How we cite our quotes: (Chapter.Paragraph)
Quote #7
The Villa Straylight was a parasitic structure, Case reminded himself, as he stepped past the tendrils of caulk and through Marcus Garvey's forward hatch. Straylight bled air and water out of Freeside, and had no ecosystem of its own. (19.1)
The complicated inner-workings of Freeside make the Straylight's theft of its resources hard to notice. It allows those who run the technology to take what they want from those who access it. Like how Facebook and Google take the personal information of their users and sell it to ad agencies. Can you think of any other examples of this happening in your life?
Quote #8
"She imagined us in a symbiotic relationship with the AI's, our corporate decisions made for us. Our conscious decisions, I should say. Tessier-Ashpool would be immortal, a hive, each of us units of a larder entity." (19.39)
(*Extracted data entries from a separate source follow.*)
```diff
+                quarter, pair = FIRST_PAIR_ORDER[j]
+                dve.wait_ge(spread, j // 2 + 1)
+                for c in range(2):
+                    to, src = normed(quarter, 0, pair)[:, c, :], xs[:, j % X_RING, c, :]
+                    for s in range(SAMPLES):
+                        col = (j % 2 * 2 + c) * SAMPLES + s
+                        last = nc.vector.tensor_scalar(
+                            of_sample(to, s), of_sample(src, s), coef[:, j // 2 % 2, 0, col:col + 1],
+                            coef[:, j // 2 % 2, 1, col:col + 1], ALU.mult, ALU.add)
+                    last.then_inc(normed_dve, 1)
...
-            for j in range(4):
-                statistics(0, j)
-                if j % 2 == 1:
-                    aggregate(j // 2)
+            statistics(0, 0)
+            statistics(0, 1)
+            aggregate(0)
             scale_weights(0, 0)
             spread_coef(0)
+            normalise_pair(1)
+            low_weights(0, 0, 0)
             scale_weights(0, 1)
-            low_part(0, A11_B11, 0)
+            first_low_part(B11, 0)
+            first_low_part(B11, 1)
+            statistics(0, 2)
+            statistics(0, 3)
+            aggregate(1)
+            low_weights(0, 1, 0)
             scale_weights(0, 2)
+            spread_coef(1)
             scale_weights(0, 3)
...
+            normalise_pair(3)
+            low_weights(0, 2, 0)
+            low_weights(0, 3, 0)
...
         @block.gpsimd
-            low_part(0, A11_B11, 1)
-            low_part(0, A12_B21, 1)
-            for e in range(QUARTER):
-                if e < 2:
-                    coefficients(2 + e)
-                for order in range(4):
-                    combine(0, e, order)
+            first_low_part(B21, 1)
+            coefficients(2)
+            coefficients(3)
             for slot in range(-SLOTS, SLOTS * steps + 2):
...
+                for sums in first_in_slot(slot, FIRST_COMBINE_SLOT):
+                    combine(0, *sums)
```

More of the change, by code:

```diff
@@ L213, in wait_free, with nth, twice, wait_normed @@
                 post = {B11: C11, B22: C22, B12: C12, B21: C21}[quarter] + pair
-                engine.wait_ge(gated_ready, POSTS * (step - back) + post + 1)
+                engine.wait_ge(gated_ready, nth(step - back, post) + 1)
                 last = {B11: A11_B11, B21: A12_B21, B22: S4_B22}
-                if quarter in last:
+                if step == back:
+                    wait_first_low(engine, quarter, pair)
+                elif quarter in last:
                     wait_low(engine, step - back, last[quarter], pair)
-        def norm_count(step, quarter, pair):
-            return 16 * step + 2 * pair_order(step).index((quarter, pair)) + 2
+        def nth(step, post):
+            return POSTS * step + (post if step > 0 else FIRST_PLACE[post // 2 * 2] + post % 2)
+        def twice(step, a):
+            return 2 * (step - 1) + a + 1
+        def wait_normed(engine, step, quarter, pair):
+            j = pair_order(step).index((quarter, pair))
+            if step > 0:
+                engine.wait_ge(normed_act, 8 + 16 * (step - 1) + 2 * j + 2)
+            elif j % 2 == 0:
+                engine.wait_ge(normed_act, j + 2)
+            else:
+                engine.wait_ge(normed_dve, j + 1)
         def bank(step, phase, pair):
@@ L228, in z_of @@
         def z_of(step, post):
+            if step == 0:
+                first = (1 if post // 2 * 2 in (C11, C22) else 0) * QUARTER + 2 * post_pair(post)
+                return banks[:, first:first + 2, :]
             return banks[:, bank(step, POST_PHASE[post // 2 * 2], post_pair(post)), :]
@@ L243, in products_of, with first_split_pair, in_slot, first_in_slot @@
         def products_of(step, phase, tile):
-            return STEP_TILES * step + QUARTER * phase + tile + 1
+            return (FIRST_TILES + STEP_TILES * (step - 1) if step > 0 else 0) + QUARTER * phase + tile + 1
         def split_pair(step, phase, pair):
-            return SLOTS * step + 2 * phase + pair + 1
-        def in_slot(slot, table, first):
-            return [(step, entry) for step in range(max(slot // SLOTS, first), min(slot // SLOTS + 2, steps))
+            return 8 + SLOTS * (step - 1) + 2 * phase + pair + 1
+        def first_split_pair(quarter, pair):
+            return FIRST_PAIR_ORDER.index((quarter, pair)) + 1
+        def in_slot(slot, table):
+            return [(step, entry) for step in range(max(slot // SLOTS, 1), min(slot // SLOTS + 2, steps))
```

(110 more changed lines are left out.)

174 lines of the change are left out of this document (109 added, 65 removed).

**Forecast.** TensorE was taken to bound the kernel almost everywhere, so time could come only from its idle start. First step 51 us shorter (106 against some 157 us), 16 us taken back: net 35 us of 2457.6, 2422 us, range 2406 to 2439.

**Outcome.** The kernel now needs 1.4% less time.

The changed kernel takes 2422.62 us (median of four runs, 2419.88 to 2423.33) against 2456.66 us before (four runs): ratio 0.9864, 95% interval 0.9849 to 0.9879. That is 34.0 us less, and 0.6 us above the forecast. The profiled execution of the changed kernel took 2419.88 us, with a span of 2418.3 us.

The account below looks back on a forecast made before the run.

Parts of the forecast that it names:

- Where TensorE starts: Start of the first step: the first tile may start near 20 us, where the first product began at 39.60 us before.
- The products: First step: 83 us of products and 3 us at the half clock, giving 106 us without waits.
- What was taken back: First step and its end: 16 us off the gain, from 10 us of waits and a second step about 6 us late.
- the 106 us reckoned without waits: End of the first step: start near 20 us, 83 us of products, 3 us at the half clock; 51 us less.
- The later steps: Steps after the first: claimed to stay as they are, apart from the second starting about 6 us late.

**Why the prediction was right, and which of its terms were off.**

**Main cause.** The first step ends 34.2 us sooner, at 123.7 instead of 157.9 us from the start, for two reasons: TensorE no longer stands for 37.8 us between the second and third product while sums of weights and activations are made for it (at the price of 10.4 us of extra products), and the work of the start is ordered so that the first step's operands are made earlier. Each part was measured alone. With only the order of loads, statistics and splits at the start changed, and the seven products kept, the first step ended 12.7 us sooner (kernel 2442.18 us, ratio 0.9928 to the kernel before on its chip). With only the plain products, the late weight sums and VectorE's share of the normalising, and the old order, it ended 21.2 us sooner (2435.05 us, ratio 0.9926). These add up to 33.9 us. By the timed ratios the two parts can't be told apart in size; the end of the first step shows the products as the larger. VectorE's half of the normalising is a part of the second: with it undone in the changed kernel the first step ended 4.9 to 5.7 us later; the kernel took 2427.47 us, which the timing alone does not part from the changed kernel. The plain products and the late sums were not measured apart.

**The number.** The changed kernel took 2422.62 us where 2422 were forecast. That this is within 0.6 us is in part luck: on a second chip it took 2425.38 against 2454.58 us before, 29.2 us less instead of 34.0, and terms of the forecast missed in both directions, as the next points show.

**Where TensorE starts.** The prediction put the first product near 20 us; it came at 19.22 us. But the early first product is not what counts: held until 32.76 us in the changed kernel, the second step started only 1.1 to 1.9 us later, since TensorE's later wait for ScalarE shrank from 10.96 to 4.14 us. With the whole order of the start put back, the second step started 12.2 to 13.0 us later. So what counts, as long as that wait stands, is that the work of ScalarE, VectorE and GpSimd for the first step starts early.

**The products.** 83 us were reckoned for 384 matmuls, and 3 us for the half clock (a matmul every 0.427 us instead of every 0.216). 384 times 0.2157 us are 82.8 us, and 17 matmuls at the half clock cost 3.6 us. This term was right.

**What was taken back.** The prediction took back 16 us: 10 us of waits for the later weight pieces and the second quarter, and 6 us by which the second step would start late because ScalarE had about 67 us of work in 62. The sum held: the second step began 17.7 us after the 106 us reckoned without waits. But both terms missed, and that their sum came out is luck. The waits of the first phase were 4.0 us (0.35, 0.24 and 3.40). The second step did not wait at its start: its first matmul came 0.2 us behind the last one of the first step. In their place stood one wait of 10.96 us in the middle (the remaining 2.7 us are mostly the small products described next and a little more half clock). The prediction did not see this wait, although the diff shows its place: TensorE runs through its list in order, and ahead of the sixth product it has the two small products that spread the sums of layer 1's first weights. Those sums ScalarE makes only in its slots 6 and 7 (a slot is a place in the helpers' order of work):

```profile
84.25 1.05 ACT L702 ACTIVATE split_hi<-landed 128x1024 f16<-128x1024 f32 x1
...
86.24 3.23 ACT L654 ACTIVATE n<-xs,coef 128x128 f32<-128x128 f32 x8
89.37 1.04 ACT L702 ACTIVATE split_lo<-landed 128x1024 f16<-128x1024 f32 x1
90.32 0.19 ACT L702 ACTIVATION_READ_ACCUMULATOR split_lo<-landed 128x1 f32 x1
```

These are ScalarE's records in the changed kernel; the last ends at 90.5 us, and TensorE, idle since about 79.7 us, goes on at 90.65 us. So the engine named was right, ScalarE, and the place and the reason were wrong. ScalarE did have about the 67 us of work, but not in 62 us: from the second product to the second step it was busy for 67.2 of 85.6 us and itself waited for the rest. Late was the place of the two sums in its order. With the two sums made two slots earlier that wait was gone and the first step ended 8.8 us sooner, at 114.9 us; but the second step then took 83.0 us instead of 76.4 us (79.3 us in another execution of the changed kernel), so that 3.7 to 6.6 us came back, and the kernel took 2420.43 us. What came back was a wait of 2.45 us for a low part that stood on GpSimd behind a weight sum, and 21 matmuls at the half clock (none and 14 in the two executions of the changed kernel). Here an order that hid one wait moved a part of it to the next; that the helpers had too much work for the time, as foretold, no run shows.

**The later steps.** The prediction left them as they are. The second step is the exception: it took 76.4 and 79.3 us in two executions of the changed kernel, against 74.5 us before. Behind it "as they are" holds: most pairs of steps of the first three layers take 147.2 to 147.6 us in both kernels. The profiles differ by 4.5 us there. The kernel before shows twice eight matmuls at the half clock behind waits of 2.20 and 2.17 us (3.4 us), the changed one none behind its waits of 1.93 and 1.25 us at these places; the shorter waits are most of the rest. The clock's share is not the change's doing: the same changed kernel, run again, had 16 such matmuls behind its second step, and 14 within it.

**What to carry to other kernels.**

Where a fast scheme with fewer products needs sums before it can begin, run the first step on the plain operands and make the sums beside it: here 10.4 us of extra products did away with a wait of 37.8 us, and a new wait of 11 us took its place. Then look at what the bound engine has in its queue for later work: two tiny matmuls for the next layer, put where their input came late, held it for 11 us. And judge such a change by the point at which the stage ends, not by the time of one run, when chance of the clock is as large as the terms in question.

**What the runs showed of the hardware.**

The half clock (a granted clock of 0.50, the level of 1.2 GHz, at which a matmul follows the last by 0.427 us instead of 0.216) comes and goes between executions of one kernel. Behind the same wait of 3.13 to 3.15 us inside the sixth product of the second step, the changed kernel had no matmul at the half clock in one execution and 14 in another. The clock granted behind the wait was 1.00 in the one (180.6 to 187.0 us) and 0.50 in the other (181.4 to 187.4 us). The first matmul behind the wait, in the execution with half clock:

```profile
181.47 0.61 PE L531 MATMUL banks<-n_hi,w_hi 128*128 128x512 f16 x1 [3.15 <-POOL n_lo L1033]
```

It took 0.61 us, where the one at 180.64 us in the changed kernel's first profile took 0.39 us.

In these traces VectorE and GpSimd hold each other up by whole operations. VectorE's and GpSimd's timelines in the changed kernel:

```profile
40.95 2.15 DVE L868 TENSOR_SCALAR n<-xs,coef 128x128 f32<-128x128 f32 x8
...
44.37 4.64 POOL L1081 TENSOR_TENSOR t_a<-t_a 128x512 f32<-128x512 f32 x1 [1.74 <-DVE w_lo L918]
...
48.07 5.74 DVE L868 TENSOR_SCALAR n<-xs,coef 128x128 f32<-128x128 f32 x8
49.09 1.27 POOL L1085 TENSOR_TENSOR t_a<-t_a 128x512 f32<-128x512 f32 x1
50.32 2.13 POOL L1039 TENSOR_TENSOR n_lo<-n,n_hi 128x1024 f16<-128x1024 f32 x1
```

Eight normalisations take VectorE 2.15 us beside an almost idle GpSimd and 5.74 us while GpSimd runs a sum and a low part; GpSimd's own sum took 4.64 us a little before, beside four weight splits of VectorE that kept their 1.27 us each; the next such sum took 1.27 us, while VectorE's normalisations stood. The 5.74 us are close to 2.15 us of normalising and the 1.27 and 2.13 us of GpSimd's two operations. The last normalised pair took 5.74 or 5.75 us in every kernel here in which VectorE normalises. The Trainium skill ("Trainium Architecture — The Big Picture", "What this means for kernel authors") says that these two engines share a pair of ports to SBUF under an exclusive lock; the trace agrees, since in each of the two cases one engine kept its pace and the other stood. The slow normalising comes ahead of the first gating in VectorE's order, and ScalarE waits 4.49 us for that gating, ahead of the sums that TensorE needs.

The old wish for immortality, eh? Where once people sought alchemy potions or fountains of youth, now they desire technology to grant their wishes. But could computers and machinery succeed where magic once failed? When we consider some of the wonders of modern medicine, it sure seems like it.
Quote #9
[…] as [Linda] pulled [Case] down, to the meat, the flesh the cowboys mocked. It was a vast thing, beyond knowing, a sea of information coded in spiral and pheromone, infinite intricacy that only the body, in its strong blind way, could ever read. (20.86)
Notice that the language describing their sexual encounter is similar to the descriptions of Case's experience in cyberspace. Case loved cyberspace but wasn't so keen on the "meat" of the body. Do you think the language suggests a change for him?